Work In progress

Image Generation Example

This example shows how to generate images using the Stable diffusion template.

Substitute the following values with your own:

model_id: The model ID of the model you want to use. Example: black-forest-labs/FLUX.2-klein-4B
API_KEY: Your API key (if authentication is required)
API_URL: The URL of the API. Example: http://kalavai-api.public.kalavai.net:31311/v1/images/generations

import time
import requests
import base64

t = time.time()
MODEL_ID = "<your-model-id>"
API_URL = "<your-api-url>"
API_KEY = "<your-api-key>"

prompt = "a realistic picture of a sunset."
resp = requests.post(
    API_URL,
    headers={
        "Authorization": f"Bearer {API_KEY}"
    },
    json={
        "prompt": prompt,
        "model": MODEL_ID,
        "n": 1,
        "size": "256x256", # only 256x256, 512x512, 1024x1024 are supported
        "response_format": "b64_json",
        "extra": {"num_inference_steps": 5} # supported parameters https://huggingface.co/docs/diffusers/api/pipelines/flux#diffusers.FluxPipeline
    },
)
print(f"Inference time: {time.time()-t:.2f}s")

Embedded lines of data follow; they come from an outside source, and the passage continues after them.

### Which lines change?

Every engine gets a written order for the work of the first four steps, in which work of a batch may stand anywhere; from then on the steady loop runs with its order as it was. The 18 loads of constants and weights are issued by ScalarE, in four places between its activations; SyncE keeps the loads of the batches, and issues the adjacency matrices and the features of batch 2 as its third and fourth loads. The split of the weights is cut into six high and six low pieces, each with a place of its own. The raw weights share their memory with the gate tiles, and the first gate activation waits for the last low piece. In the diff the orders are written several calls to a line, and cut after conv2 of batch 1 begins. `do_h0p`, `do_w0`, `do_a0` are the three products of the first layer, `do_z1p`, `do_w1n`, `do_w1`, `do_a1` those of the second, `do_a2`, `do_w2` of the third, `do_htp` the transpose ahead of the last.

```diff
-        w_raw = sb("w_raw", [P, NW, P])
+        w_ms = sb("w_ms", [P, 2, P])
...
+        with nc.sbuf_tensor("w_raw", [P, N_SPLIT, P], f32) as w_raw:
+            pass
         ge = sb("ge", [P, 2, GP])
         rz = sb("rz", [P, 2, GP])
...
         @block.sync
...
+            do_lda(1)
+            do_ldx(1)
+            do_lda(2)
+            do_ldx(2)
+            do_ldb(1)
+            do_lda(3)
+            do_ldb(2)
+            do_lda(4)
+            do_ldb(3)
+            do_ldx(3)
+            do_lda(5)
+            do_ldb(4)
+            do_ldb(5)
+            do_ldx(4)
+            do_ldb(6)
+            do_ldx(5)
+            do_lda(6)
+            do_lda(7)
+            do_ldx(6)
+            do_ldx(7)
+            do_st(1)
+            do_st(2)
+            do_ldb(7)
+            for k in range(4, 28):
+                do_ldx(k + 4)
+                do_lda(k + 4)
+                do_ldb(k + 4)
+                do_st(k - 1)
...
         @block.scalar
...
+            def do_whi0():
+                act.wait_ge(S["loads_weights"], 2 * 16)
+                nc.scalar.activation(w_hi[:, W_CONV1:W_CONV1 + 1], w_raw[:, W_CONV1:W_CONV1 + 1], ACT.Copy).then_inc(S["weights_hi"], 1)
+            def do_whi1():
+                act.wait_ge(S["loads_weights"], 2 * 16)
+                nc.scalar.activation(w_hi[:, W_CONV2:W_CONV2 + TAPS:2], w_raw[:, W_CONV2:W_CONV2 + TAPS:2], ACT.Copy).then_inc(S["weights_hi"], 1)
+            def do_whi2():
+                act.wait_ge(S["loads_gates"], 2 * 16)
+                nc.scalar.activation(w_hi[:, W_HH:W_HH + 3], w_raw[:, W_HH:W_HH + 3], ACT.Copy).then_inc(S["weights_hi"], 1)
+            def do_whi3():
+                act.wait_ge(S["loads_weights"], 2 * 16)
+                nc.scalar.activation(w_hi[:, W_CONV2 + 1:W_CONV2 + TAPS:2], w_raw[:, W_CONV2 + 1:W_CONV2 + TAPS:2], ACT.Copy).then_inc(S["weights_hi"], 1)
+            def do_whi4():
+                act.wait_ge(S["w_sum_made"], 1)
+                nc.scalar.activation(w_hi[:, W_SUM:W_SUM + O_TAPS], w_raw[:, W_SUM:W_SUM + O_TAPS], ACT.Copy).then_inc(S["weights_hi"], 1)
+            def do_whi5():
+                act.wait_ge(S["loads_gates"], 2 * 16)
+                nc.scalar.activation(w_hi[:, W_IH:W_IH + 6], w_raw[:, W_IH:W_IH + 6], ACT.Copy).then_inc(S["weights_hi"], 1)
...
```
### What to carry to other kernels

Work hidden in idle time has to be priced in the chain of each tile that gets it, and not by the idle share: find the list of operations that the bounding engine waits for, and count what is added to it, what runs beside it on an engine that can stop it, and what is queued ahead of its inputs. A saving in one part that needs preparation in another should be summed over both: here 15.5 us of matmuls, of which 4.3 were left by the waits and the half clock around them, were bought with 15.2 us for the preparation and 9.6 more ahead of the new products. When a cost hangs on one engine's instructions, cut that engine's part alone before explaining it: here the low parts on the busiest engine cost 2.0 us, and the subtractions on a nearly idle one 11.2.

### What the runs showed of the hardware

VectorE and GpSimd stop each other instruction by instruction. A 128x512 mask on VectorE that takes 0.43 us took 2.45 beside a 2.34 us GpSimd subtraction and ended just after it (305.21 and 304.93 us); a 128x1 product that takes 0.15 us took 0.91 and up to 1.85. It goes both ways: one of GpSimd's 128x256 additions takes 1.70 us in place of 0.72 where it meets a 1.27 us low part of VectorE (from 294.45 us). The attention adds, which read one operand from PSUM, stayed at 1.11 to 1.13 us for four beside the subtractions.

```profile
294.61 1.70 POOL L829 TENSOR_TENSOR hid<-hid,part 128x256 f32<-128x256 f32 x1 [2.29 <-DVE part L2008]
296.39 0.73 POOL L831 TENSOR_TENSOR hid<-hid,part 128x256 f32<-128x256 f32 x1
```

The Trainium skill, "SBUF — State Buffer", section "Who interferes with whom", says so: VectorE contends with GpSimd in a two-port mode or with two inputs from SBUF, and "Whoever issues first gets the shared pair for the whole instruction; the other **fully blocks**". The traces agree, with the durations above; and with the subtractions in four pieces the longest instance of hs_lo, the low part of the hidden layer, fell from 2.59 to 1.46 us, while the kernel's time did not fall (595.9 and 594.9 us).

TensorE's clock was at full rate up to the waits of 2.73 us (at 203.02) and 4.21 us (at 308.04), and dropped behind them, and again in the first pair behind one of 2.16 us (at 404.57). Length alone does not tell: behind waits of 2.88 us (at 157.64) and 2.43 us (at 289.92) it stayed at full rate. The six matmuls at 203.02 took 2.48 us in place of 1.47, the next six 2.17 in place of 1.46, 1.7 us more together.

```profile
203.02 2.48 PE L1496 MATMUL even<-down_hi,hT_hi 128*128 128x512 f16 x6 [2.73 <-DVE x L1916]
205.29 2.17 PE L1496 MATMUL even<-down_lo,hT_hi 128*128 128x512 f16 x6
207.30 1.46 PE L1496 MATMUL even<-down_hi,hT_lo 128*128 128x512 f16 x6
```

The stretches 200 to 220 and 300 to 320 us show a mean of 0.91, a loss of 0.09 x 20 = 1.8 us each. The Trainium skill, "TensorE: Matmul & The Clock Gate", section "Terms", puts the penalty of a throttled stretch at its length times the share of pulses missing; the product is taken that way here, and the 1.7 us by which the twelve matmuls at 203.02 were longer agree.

# Debug: Print the response structure
print("Response status:", resp.status_code)

for i in range(len(resp.json()["data"])):
    image_data = resp.json()["data"][i].get("b64_json")
    if image_data is None:
        print(f"Warning: No b64_json data found for image {i}")
        print(f"Available keys: {list(resp.json()['data'][i].keys())}")
        continue

    with open(f"output_{i}.png", 'wb') as f:
        f.write(base64.b64decode(image_data))

Batched Inference Example

This example demonstrates batched inference with multiple images and batch size optimization. This is a more efficient way to generate multiple images at once, rather than sending individual requests, having them processed at once.

import time
import requests
import base64

t = time.time()
MODEL_ID = "<your-model-id>"
API_URL = "<your-api-url>"
API_KEY = "<your-api-key>"

resp = requests.post(
    API_URL,
    headers={
        "Authorization": f"Bearer {API_KEY}"
    },
    json={
        "prompt": "a majestic mountain landscape with snow peaks.", 
        "model": MODEL_ID,
        "n": 2,  # Generate 2 images per prompt
        "batch_size": 2,  # Process in batches of 2 for efficiency
        "size": "256x256",
        "response_format": "b64_json",
        "extra": {"num_inference_steps": 5}
)
print(f"Batched inference time: {time.time()-t:.2f}s")

# Debug: Print the response structure
print("Response status:", resp.status_code)
print(f"Total images generated: {len(resp.json()['data'])}")

for i in range(len(resp.json()["data"])):
    image_data = resp.json()["data"][i].get("b64_json")
    if image_data is None:
        print(f"Warning: No b64_json data found for image {i}")
        print(f"Available keys: {list(resp.json()['data'][i].keys())}")
        continue

    with open(f"batched_output_{i}.png", 'wb') as f:
        f.write(base64.b64decode(image_data))

Performance tips

Increase the batch_size and n parameters to process multiple images in a single request

Use batched inference when generating multiple images to improve efficiency

Set the size parameter to "256x256" for faster generation

Lower resolution images (256x256) are faster to generate than higher resolution images (512x512 or 1024x1024)

Set the num_inference_steps parameter to a lower value for faster generation

Reduce the number of inference steps for faster generation. Quality generally platoes after 4 r 5 iterations, but one might find good results with fewer steps.